In just the last two years, STRIDES has resulted in more than 110 petabytes of scientific data — that’s 112,600 terabytes — moving into the cloud environments.
“Our funded researchers have used more than 100 million compute hours in the cloud,” Norris said. “We’ve trained more than 4,000 researchers in how to use the cloud.” Training efforts cover “everything from basics to advanced and, more importantly, how to do biomedical computing in the cloud. Really, how to do the kind of work we need to see our researchers do.”
“And we’re saving money because the discounts accrue to the collective research environment,” Norris added. “The more we move, the better the discounts are.”
Attractive as the pricing model is, the STRIDES program has also helped NIH foster the health mission itself. Norris cited the example of when the genetic sequence of the COVID-19 virus was finished back in January. The arrangements let NIH instantly share the information worldwide, sparking the global research drive into vaccines.
Thus, the cloud is “literally changing the way that we do science,” Norris said.
From an architectural standpoint, Norris said, the default methodology for avoiding constant data download costs is to establish collaborative workspaces in the cloud that house analytics, utilities and visualization tools. That is, the approach brings the compute to the data, rather than the other way around.
“That’s the model we’re encouraging,” Norris said. “Some of the data sets are just too large; you can’t do it any other way.”
For how the STRIDES Initiative and the bend towards cloud computing plays in a specific instance, Cloud Exchange also heard from Alastair Thomson, the CIO of the National Heart, Lung and Blood Institute.
Thomson said cloud-hosted research has been taking place at the NHLBI for more than three years. Typical, if on the larger side, is a genomic project for precision medicine involving 180,000 participants. The project population is notable for being one of the most racially diverse samples ever. The genomic data of the group, Thomson said, adds up to 3.8 petabytes.
The size makes the cloud a necessity.
“To work with that data, you have to use it in the cloud,” Thomson said. “Without the cloud, you’d be trying to download it. And over whatever broadband connection you have, 3.8 petabytes is going to take a while.”
Thomson cited the STRIDES Initiative as crucial to the institute’s work. An environment called the NHLBI BioData Catalyst, he explained, makes data available to researchers via Amazon and Google. The Catalyst, Thomson said, conforms to Federal Information Security Modernization Act requirements, and is FedRAMP Moderate. Therefore it is suitable to the medical data that entails stringent privacy regulations.

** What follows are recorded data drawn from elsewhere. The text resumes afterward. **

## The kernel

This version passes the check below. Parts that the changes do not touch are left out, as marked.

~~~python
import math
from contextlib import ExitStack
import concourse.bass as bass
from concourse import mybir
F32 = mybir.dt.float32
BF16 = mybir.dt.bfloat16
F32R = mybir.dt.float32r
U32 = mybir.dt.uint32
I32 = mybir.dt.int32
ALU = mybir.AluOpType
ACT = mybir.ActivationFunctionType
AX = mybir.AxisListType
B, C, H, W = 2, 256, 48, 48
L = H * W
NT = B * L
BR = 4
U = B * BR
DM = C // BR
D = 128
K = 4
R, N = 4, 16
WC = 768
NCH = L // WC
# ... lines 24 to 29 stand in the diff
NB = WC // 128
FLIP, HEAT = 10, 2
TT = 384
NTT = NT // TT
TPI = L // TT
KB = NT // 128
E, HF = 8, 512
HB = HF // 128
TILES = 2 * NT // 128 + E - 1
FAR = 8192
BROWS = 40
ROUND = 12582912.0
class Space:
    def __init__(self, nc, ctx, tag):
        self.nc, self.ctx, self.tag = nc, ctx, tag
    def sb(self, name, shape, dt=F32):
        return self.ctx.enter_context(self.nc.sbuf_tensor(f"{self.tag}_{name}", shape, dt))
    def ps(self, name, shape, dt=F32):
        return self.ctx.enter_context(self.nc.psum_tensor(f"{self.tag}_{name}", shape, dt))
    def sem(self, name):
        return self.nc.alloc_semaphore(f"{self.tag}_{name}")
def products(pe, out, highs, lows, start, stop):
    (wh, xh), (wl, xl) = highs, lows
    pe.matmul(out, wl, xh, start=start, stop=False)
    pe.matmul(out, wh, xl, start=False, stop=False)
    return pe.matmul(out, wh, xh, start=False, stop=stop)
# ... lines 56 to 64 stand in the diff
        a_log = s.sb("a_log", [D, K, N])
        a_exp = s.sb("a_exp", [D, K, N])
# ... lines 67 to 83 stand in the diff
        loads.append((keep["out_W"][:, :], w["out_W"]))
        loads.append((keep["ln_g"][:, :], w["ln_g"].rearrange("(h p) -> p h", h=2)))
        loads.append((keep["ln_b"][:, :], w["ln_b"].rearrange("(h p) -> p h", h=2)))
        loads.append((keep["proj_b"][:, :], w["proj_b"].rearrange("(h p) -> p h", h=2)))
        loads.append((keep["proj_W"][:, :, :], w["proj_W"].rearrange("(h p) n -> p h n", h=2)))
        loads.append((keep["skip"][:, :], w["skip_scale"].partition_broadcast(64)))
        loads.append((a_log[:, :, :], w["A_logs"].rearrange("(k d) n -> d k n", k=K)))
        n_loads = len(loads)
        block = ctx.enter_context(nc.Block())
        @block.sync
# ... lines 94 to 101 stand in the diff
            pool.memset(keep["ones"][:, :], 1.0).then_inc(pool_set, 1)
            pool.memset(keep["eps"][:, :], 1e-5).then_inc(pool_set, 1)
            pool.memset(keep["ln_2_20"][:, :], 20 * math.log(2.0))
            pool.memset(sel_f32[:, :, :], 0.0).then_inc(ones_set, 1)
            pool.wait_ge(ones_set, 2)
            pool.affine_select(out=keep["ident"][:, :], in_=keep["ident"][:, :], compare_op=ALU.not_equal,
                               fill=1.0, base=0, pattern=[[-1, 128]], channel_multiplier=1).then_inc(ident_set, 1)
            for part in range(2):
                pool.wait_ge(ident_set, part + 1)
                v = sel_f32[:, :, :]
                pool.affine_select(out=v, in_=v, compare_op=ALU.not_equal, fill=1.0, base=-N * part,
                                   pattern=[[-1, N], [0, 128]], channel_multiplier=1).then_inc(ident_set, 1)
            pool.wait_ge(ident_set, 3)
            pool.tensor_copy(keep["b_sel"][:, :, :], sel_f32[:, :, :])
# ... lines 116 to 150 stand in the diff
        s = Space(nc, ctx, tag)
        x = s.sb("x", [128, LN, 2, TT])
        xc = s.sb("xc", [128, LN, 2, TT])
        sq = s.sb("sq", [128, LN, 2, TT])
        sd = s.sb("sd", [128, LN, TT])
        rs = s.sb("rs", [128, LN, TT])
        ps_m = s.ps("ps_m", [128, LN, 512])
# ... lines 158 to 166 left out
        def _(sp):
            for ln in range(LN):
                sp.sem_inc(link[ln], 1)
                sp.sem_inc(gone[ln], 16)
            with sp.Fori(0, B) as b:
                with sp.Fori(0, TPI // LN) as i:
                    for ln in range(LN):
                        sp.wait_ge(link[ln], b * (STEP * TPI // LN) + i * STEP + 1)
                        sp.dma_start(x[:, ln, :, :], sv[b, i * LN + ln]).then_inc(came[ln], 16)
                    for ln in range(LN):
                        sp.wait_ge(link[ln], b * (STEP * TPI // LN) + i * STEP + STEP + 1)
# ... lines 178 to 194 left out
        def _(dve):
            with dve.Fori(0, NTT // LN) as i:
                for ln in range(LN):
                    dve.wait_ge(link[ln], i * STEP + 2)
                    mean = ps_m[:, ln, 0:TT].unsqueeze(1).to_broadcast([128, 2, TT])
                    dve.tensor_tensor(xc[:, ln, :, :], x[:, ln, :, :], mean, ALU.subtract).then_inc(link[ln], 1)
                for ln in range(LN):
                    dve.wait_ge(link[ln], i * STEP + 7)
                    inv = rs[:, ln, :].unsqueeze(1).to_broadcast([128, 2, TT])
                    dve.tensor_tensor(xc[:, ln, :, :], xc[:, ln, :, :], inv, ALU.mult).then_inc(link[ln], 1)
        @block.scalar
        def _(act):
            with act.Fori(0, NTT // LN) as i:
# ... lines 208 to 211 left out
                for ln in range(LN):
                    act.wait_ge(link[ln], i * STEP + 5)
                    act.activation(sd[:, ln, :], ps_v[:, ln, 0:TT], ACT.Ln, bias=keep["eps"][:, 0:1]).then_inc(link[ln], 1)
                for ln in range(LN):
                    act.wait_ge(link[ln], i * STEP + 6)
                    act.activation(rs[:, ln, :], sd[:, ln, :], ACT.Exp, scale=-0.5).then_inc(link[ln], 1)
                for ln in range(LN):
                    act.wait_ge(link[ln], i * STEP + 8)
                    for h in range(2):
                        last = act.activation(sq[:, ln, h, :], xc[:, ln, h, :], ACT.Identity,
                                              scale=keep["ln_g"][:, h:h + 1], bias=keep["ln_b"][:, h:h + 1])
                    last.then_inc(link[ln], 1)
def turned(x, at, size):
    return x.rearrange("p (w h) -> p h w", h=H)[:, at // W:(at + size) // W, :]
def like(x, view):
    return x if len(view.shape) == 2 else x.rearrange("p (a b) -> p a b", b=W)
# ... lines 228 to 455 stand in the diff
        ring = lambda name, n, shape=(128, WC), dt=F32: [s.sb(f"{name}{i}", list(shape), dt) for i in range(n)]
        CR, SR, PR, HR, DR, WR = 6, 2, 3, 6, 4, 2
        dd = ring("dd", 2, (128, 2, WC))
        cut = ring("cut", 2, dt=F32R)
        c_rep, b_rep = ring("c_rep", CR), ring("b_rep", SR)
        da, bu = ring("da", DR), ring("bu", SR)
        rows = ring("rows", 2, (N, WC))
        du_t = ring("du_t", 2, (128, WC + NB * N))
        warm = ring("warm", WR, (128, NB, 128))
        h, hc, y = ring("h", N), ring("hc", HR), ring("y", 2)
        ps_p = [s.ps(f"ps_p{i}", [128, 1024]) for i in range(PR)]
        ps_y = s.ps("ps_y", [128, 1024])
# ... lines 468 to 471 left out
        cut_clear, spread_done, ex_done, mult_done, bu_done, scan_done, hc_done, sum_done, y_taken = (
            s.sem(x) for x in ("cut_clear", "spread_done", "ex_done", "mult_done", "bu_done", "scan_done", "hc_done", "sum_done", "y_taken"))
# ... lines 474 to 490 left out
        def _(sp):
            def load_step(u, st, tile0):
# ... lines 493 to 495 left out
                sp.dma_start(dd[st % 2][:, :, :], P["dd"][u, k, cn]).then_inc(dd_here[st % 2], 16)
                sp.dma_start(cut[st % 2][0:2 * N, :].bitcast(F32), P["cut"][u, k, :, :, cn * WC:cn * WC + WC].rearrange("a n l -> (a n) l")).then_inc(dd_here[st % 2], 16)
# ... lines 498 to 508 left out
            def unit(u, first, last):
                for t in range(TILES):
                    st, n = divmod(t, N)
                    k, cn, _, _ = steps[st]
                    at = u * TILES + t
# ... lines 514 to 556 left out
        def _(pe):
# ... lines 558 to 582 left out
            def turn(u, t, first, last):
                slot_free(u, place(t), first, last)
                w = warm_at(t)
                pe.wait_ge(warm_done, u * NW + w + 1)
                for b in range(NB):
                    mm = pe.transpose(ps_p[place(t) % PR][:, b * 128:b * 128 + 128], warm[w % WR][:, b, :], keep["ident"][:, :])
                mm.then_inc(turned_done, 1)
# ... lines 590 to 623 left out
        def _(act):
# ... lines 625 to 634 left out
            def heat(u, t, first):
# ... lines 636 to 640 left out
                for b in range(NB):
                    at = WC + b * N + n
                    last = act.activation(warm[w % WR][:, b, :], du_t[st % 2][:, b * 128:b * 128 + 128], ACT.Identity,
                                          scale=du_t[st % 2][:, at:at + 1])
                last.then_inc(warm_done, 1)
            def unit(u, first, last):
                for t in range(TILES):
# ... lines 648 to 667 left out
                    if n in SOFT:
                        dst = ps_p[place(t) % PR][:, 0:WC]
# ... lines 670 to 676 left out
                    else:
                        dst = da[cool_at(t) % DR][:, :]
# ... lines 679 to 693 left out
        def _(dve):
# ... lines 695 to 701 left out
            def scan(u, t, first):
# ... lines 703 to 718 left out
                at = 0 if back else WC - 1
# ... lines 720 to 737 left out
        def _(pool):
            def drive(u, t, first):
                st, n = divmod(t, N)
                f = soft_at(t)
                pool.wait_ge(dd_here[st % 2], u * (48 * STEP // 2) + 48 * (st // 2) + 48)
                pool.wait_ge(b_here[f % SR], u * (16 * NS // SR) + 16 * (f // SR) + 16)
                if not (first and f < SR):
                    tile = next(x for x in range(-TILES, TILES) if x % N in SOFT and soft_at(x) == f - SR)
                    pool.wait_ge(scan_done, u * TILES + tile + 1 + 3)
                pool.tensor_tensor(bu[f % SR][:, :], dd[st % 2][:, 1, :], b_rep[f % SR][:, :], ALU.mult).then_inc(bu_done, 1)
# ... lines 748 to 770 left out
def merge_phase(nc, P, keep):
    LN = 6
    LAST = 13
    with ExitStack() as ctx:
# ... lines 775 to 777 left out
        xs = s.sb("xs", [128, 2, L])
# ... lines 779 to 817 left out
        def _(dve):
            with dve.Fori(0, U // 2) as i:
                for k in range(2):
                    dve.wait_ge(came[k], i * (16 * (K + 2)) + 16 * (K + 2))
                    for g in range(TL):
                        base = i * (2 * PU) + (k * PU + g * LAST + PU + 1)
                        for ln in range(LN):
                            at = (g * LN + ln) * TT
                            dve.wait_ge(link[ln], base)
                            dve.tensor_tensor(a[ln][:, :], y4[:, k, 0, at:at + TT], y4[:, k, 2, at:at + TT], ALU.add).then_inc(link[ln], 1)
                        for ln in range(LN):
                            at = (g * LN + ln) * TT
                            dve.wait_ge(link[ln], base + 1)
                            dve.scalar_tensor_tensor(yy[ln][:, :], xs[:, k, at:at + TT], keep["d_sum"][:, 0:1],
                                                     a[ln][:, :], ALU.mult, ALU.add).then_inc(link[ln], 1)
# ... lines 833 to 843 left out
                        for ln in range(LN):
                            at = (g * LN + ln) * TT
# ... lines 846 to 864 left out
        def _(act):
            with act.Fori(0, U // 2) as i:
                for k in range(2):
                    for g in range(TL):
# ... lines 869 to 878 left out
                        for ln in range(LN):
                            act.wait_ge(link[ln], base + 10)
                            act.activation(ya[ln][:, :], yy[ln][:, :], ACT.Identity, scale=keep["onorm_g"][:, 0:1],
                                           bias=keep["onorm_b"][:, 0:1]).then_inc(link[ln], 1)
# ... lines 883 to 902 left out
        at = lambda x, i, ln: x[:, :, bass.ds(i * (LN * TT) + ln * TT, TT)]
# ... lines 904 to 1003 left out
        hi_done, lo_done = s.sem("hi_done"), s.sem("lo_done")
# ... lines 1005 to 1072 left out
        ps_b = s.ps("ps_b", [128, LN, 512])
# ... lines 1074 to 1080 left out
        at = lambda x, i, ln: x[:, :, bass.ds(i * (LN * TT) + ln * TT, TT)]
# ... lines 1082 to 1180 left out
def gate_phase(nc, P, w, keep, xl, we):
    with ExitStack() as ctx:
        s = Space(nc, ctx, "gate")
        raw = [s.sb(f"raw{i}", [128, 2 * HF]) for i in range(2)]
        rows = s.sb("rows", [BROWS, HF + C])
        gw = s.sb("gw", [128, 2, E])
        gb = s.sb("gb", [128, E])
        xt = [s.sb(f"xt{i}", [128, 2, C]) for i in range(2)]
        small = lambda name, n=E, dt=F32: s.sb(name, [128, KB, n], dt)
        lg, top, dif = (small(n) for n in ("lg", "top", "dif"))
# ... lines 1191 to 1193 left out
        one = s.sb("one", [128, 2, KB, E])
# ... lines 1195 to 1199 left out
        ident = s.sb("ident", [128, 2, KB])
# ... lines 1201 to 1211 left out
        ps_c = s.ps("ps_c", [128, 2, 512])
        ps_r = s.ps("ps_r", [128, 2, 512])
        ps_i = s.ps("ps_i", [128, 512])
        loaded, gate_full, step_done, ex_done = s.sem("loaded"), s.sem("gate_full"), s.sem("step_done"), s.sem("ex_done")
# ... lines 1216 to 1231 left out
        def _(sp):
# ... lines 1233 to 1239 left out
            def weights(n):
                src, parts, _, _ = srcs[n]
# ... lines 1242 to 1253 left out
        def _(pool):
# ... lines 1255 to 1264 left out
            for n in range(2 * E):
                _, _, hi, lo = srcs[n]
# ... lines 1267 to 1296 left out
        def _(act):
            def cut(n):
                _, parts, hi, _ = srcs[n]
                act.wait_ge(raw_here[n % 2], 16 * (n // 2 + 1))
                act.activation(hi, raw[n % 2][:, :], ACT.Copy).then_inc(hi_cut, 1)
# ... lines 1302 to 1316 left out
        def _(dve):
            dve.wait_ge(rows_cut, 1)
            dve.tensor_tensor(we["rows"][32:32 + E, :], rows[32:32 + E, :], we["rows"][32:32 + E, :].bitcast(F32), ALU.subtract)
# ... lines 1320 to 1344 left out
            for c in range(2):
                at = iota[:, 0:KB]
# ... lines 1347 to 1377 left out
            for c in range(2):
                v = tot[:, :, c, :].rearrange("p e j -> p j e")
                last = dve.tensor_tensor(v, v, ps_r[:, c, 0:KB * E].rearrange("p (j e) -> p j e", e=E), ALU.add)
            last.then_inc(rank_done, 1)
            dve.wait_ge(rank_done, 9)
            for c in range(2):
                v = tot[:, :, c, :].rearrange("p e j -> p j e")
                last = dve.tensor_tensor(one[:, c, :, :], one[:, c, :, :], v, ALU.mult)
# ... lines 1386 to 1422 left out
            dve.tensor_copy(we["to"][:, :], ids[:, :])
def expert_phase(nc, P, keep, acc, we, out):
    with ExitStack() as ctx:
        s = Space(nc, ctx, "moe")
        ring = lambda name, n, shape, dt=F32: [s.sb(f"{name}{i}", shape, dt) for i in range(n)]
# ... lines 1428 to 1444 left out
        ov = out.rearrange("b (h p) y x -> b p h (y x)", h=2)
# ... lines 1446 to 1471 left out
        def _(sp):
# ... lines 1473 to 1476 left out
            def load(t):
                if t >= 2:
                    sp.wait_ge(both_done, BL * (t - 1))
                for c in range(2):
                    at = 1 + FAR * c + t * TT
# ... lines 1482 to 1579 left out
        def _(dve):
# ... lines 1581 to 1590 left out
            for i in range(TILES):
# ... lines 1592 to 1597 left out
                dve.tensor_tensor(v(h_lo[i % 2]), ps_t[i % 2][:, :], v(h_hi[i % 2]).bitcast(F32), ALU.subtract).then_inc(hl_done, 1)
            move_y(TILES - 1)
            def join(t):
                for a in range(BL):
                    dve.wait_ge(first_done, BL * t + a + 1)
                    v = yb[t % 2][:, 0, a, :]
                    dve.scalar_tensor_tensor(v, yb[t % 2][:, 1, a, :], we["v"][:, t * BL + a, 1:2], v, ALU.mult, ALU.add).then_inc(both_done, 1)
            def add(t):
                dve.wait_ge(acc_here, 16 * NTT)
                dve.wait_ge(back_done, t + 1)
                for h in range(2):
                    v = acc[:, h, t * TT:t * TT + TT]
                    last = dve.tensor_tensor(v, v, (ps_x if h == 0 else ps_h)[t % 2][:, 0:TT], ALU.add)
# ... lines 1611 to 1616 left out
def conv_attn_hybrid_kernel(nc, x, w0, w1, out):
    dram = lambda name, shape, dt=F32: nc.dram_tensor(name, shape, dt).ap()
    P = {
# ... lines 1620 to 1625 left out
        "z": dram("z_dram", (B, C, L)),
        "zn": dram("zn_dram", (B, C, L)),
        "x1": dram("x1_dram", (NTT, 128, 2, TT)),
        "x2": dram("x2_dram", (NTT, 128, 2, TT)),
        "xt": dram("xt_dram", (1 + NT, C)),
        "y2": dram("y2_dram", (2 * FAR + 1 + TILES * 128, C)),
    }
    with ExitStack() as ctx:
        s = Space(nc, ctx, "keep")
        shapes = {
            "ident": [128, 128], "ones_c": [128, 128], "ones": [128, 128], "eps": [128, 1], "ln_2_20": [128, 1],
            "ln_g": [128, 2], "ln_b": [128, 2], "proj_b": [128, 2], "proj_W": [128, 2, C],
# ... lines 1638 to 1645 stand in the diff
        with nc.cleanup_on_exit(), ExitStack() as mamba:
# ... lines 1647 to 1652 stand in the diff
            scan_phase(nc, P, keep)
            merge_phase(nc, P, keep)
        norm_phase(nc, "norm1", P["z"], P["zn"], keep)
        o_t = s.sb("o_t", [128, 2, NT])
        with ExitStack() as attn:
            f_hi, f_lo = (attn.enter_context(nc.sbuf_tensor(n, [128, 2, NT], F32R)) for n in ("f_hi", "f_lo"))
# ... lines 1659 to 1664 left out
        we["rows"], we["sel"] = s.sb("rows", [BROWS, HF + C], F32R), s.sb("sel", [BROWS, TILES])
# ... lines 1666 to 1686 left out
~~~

With wide access to the data, he said, researchers have made discoveries in several areas essential to reducing heart disease. By hosting the data and analytic tools in the cloud, researchers can more easily run fine-grained queries. That capability has produced real results in terms of understanding the variations among racial groups’ sensitivities to environmental conditions and treatments — meaning that the sample diversity can produce fresh understanding thanks in part to cloud computing.
Fast cloud access to the genomic data, coupled with Web-interface search tools with semantic understanding, gives researchers the ability to do detailed studies far more quickly in the past. For example, a researcher looking for people with a certain body mass index who have had a heart attack, along with a control group, can assemble the needed data instantly from a search.
“This is something that just setting up an environment to do this would take months for research,” Thomson said. Now, “you can just log in, and you can start doing it.
Plus, there’s a positive budgetary impact from the cloud.
“You can imagine that computing across that kind of data takes extensive compute resources,” Thomson said. “The elasticity of the cloud lets us spin up a large cluster of compute nodes, compute on them, do the analysis, and then shut them down again — rather than having a massive data center that’s sitting near us [operating] 20% or 30% of the time.”